The former Met general manager, whose tenure with the team was rocked by admissions of infidelity, confessed to his wife and local cops that he had slept with ESPN assistant Brooke Hundley several times this past summer before dumping her.

In retaliation, the jilted young woman repeatedly phoned Phillips' wife, Marni, saying, "We both can't have him!" an explosive police report claims.

Hundley's desperate actions -- including accidentally smashing her car into a stone column while speeding away from the Phillips' home after leaving the letter -- terrified the family, according to the Wilton, Conn., police report.

"I have extreme concerns about the health and safety of my kids and myself," Steve Phillips said in a police statement, adding that the woman became "obsessive and delusional" after he dumped her.

But Phillips, 46, declined to pursue criminal charges against Hundley, a Bristol, Conn., woman who cops learned may have used an ESPN computer to contact Phillips' 16-year-old son on Facebook while posing as a high-school classmate.

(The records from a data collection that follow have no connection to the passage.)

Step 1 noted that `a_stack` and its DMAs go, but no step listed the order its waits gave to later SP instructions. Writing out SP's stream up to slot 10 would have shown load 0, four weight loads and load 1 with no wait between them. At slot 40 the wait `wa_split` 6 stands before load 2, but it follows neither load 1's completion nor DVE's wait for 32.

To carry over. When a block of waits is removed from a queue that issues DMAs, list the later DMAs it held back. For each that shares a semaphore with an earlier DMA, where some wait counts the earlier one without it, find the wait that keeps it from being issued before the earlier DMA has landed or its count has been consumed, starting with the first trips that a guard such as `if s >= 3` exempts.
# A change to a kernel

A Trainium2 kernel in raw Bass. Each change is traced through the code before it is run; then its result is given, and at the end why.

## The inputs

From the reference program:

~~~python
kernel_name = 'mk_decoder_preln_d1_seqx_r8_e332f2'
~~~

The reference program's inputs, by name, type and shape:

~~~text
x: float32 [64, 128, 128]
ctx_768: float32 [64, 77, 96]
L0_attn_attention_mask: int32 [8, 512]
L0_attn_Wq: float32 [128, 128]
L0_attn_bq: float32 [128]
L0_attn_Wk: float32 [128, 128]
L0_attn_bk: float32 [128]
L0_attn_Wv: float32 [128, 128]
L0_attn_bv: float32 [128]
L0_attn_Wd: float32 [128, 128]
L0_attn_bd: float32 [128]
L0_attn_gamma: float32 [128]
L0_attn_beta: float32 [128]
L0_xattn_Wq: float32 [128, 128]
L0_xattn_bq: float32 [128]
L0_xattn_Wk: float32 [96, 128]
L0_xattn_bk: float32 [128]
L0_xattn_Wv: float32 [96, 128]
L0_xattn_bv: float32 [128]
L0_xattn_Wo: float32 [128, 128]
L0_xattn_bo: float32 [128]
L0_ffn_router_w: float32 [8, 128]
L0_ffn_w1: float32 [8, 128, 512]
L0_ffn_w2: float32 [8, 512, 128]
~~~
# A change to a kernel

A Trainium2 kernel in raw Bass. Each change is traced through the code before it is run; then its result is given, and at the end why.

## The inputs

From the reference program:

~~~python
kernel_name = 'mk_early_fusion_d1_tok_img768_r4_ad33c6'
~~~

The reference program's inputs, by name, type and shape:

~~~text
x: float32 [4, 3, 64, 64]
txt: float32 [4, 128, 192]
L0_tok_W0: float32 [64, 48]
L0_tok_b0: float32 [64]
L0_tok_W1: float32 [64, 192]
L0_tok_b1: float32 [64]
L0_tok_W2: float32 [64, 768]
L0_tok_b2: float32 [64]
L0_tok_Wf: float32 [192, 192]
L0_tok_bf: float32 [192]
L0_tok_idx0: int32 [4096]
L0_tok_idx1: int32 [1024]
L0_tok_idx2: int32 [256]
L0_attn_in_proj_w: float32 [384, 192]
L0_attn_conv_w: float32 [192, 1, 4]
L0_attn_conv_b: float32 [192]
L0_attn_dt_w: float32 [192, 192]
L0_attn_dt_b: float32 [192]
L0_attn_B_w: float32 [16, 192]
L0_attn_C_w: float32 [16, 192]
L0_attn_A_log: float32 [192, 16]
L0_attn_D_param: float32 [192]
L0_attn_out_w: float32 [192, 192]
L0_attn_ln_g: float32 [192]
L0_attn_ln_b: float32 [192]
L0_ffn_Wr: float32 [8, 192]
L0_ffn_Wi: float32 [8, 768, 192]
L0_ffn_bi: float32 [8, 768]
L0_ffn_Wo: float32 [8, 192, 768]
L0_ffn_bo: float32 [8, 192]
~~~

Phillips -- who admitted having multiple affairs with women while working for the Mets -- is now being sued for divorce by his 40-year-old wife, the mother of his four sons. Two months ago, Phillips deeded the family's five-bedroom, multimillion-dollar Wilton home to her.

A source told The Post Phillips has been suspended for a week by ESPN -- which hired him in 2005 as a baseball analyst -- because of the scandal.

ESPN refused to comment, and Phillips did not return calls seeking comment.

Hundley, too, refused to talk when reached by The Post last night.

The bombshell developments come 11 years after Phillips took a brief leave of absence as the Mets' GM after admitting to having sex with a team employee, Rosa Rodriguez, who sued him for sexual harassment, a case later settled out of court.

In a Wilton police report obtained by The Post, Phillips said he first met Hundley on July 13 in St. Louis when she was working as an assistant for remote-game productions for ESPN.

"Over a three-week span, I had a total of three sexual encounters with her," Phillips said in his police filing. "Those were the only times I spent any time alone with her."

He said his rejection of Hundley was "met by varying degrees of disappointment and hurt; more than was appropriate based on what the relationship was."

Then, Marni Phillips told cops, on the night of Aug. 5, she began repeatedly receiving harassing phone calls and text messages from a woman who claimed to have information about her husband.

When Marni called Phillips at work, he came home and confessed to the affair.

On Aug. 16, Marni said, Hundley left her "a detailed and very disturbing voice-mail message on my cellphone and a [text] message late that night."

"The tone of the text message was, 'I care about Steve, I make him happy, and we both can't have him,' " Marni said.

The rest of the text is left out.